This article is very interesting in trying to explain why productivity is only growing at 0.4% in recent years.
In somewhat different ways, John Fernald of the Federal Reserve Bank of San Francisco and Robert Gordon
of Northwestern University, two leading productivity experts, have
argued that the greatest productivity gains from information technology
came years ago, and that recent inventions look puny by comparison.
Compare Facebook
with the Internet, or the Apple Watch with the personal computer.
Maybe inventiveness has not waned, but the productivity-enhancing
impacts of inventions have.
The Apple watch is certainly case-in-point in this argument. I was reading a different article on how businesses are trying to bend over backward trying to figure out how to incorporate the Apple Watch into the workplace. All of the reasons just looked like a way for executives to get a free Apple Watch and not a tool to make them more productive. I mean anything work related you can see on the watch you can see on your iPhone already and much easier at that.

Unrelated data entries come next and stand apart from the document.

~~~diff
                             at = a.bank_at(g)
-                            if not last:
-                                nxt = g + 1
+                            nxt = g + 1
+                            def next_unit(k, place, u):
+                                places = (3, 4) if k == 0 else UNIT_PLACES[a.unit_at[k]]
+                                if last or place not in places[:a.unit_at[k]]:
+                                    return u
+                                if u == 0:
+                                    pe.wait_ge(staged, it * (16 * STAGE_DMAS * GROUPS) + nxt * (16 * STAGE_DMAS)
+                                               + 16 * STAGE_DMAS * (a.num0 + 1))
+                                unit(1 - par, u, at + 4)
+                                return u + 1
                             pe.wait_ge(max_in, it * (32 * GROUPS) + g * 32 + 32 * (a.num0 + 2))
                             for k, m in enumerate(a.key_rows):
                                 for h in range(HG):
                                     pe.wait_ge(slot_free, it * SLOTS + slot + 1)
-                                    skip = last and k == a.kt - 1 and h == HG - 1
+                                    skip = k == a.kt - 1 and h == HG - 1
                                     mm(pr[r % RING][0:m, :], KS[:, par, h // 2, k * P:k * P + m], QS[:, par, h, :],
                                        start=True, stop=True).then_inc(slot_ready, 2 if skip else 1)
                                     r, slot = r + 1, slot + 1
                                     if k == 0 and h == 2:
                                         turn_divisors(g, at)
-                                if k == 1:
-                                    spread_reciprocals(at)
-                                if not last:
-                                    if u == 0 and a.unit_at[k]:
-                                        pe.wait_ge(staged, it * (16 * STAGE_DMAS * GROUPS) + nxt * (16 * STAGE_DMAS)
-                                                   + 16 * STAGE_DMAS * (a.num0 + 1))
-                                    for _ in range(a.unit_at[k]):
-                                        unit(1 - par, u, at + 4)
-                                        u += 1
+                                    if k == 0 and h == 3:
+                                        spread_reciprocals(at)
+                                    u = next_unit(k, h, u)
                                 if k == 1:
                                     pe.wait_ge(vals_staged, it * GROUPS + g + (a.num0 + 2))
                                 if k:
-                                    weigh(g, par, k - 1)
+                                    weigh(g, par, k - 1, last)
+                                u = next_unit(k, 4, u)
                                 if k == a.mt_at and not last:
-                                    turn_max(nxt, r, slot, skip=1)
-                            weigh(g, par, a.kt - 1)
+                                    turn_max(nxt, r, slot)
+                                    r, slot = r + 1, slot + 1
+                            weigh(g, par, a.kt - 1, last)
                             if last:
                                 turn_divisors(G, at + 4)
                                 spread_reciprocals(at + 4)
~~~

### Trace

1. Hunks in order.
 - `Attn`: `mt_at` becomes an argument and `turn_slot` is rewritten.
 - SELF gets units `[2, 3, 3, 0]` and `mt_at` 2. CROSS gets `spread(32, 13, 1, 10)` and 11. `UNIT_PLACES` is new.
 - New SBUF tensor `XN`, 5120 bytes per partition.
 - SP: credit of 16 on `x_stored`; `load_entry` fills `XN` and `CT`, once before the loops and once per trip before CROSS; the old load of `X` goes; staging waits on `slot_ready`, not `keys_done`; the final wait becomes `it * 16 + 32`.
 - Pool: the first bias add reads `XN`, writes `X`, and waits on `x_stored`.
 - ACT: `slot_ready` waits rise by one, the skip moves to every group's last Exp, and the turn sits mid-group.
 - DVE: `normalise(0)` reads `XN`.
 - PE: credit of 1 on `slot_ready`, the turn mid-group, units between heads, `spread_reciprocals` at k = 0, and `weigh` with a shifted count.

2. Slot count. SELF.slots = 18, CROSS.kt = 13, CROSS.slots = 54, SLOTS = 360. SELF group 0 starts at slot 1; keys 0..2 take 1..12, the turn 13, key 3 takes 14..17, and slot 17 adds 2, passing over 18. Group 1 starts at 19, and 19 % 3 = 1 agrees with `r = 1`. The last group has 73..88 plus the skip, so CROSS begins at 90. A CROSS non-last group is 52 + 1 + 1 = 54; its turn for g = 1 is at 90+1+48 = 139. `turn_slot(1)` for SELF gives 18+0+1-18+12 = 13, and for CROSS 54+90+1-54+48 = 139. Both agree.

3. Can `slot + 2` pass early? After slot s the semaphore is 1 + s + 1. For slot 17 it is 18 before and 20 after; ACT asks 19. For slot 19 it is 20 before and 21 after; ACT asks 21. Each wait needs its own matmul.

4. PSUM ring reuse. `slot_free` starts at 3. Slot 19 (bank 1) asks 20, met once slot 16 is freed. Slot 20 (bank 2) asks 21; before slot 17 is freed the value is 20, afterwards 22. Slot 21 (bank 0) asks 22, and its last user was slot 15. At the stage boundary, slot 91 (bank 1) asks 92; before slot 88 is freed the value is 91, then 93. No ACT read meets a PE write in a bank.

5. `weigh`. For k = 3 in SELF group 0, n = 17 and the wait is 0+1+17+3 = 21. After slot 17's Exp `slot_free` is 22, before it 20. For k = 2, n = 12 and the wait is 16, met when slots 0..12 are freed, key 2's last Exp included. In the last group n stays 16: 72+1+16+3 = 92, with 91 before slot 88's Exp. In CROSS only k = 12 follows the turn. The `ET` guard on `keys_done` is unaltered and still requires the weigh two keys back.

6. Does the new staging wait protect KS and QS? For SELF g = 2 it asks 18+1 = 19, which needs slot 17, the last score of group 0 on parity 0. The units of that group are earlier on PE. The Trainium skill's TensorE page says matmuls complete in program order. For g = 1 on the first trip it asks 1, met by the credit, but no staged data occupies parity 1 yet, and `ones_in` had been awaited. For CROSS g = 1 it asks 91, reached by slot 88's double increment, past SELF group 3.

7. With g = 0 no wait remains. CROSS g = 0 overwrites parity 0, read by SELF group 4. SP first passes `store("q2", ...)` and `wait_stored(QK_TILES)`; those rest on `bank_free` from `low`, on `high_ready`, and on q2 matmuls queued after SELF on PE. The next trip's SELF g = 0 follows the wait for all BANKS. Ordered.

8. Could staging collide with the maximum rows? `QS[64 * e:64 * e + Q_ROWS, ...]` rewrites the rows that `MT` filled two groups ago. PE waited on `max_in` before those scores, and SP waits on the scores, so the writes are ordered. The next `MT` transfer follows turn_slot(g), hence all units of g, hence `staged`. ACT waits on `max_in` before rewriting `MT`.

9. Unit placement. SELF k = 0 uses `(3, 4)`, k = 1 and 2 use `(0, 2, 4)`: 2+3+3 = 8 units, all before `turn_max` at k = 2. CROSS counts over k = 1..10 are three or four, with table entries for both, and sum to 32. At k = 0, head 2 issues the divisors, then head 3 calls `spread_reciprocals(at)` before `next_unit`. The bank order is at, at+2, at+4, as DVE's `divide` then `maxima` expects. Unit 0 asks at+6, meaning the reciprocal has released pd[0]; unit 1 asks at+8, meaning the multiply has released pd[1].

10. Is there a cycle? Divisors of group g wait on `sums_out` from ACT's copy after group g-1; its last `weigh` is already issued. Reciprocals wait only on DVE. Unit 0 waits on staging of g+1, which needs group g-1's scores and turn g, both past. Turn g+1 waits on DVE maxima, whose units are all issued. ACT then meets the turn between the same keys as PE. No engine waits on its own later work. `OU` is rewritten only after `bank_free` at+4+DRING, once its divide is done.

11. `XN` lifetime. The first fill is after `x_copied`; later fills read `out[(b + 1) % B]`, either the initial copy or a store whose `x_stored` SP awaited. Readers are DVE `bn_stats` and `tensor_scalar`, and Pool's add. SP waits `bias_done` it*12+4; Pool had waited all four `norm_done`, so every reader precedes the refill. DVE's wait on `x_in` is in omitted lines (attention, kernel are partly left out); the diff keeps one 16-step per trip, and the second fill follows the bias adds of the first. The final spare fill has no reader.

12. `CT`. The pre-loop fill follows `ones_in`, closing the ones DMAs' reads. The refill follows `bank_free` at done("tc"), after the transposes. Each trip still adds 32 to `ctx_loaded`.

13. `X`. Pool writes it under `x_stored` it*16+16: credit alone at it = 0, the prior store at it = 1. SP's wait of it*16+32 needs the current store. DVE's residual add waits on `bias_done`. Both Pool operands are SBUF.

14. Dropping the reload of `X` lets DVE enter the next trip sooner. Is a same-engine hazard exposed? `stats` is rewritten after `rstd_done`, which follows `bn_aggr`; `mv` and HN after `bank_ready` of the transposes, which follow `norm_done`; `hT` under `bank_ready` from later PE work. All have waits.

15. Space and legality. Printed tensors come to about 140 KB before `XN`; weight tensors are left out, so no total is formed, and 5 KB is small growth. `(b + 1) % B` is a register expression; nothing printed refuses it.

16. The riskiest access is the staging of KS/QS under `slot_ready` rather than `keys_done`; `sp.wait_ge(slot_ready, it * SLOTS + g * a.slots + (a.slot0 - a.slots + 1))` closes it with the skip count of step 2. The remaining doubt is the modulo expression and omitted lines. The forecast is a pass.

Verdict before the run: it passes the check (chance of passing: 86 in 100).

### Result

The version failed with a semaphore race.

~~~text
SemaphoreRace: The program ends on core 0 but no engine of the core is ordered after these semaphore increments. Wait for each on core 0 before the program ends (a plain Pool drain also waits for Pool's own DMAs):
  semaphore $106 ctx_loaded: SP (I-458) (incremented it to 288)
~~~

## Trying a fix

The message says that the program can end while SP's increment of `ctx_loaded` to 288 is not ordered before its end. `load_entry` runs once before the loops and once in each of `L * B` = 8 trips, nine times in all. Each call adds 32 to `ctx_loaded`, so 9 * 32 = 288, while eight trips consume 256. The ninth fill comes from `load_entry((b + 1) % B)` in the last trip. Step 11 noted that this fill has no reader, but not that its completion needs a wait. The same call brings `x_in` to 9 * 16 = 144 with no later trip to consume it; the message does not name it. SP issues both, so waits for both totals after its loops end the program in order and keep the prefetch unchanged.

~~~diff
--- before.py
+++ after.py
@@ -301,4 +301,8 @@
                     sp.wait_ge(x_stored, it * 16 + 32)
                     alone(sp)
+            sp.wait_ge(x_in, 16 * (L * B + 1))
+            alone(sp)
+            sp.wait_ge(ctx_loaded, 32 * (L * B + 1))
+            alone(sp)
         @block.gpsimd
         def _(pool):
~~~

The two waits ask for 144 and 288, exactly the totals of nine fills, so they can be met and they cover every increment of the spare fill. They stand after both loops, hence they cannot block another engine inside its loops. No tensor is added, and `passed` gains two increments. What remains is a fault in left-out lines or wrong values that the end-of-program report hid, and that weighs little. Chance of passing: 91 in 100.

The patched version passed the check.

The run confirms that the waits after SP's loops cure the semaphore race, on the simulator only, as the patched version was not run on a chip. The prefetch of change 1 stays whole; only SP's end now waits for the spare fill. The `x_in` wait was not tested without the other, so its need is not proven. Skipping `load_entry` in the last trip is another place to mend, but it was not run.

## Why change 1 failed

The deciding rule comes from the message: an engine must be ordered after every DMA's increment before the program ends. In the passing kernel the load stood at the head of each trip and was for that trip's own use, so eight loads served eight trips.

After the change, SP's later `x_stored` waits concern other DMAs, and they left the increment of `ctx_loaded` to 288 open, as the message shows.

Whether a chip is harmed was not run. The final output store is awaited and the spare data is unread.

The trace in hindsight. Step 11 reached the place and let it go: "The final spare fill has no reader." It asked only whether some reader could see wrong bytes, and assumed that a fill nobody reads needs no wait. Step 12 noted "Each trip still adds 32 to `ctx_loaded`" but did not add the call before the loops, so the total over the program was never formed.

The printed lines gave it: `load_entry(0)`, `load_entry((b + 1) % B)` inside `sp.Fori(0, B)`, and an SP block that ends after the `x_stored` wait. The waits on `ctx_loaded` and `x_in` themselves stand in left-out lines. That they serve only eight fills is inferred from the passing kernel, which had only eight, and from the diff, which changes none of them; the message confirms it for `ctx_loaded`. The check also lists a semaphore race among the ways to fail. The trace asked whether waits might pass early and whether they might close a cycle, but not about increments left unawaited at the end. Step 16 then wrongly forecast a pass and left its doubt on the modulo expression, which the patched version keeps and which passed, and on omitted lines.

All Facebook and Twitter have done is made yet another place to show you ads for things you don't want to buy. Mobile ad revenue is going strait up over there but it certainly isn't helping anyone do their jobs more efficiently. This article actually says they might be a drag on productivity as well depending on how much of the workday they take up. Most of the ideas where companies help your company "get on social media" are pretty much a way to put up a digital billboard.
While Big Data is pretty much a way to parse the mountains of somewhat useless data and hopefully find a use for it. I watched an IBM ad that had some way of figuring out who is important in your emails and social interactions. Do you really need that at most businesses? I know the people in my department are important and my boss is the most important. I saved my company the millions it would have taken IBM to implement this useless application.
The Internet of Things is basically an excuse to sell you stuff you don't really need. If my refrigerator tells me when my milk goes bad and re-orders the milk I would need to turn that function off. I don't always want milk so I don't want my refrigerator making decisions for me.
What I noticed is most of the technology today is just deck-chair re-arrangers. A thinner phone where you can use the edge of it for something or another. A bigger phone with a better camera and display. A laptop that turns into a tablet. A way to watch TV shows and 2nd run movies at home for small sum a month. A car service where you don't need a taxi license to participate in and can be called using an app. A different app that rents out your house when you are away. That is the innovation in 2015. These are all things that replace something that we already had. Uber vs. the taxi, the Samsung Edge vs. a regular smart phone, Netflix vs. Blockbuster Video.
Its all just a little nudge better and a little cheaper cost for pretty much the same thing as last year. I mean a bigger iPhone is not going to do anything special to move the productivity bar. You will still read the same email, use the same apps, and waste time with the same games and social media. So the idea that technological stagnation is something that might be putting a damper on productivity growth is a very good one indeed.